Check every line of the entries below for the word "destination", and copy the ones that have it.

**Task input:**
──────────────────────────────
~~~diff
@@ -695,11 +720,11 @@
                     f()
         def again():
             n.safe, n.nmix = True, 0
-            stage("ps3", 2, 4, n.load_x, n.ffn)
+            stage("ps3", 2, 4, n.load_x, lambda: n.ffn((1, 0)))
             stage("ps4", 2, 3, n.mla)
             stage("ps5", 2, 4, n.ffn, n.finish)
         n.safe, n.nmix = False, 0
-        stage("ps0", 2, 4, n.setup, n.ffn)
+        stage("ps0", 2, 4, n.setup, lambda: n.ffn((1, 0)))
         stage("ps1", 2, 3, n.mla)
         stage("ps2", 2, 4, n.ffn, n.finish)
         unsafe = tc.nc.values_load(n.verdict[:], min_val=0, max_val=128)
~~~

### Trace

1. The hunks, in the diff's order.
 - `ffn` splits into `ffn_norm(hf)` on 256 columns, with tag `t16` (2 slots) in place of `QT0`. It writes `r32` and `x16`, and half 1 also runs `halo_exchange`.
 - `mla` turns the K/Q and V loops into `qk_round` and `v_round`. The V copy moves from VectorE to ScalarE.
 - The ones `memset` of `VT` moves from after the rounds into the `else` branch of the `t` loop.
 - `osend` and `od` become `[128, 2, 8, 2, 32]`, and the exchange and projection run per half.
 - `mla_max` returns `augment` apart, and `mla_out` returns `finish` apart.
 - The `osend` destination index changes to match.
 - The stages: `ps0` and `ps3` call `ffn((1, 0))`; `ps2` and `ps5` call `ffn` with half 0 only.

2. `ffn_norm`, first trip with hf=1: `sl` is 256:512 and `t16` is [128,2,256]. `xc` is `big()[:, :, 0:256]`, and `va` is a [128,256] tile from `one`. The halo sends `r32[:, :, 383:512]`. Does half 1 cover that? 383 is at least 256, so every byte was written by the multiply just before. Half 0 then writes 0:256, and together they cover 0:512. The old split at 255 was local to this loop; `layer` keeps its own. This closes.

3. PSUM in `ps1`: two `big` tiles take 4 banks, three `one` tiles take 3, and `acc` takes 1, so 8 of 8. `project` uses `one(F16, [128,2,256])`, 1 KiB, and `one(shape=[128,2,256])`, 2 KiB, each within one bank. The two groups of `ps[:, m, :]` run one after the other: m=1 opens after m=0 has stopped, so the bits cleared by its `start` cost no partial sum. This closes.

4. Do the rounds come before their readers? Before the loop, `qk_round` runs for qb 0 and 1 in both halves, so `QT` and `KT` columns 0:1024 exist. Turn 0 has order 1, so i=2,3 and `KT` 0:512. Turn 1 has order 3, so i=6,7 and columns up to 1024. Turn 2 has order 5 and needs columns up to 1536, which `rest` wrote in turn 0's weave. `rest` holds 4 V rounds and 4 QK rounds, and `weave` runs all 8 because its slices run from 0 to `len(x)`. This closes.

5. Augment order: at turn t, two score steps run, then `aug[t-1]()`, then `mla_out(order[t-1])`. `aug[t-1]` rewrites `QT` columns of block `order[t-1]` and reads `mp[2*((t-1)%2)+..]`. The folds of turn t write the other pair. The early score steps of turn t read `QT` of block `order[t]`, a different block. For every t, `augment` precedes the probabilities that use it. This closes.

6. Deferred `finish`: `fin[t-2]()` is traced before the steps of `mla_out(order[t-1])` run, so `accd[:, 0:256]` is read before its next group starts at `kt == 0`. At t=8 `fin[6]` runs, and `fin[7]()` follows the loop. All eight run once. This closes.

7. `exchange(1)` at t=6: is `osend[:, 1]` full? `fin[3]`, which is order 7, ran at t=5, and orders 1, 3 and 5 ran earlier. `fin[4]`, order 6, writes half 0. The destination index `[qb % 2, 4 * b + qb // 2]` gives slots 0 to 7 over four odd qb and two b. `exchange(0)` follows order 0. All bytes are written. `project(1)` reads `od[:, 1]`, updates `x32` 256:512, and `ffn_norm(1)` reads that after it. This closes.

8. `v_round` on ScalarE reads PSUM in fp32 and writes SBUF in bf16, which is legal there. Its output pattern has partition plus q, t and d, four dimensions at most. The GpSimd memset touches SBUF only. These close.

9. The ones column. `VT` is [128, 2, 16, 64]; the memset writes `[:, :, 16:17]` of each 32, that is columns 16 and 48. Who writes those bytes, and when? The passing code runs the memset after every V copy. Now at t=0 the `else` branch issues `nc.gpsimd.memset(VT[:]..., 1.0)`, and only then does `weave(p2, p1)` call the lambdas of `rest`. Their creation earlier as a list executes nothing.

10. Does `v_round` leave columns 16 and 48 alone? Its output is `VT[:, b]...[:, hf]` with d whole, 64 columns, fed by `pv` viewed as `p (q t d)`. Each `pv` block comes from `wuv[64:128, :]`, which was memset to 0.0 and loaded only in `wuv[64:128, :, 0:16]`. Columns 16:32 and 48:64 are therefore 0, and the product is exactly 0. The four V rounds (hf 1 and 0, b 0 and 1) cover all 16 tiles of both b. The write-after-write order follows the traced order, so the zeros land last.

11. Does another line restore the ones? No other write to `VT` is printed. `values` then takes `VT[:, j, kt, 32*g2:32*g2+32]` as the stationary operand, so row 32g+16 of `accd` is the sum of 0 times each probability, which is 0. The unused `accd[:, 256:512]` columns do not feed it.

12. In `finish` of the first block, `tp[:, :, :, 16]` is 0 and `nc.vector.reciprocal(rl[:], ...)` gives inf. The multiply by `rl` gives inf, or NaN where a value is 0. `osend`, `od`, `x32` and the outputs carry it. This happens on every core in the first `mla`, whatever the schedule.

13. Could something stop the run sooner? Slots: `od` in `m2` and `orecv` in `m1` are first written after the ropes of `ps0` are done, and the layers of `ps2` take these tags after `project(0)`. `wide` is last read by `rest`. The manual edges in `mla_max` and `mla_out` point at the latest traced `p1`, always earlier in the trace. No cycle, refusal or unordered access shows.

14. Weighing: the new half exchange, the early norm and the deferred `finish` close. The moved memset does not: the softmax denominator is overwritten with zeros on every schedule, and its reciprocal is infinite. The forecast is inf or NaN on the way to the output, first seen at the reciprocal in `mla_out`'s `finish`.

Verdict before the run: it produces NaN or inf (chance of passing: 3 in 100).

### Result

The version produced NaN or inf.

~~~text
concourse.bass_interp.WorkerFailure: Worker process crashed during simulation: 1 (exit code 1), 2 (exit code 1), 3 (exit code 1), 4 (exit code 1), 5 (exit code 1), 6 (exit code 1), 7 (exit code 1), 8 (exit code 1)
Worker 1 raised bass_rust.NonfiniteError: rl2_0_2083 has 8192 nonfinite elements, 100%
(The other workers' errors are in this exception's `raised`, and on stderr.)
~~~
──────────────────────────────
**Written response:**
 - The `osend` destination index changes to match.
7. `exchange(1)` at t=6: is `osend[:, 1]` full? `fin[3]`, which is order 7, ran at t=5, and orders 1, 3 and 5 ran earlier. `fin[4]`, order 6, writes half 0. The destination index `[qb % 2, 4 * b + qb // 2]` gives slots 0 to 7 over four odd qb and two b. `exchange(0)` follows order 0. All bytes are written. `project(1)` reads `od[:, 1]`, updates `x32` 256:512, and `ffn_norm(1)` reads that after it. This closes.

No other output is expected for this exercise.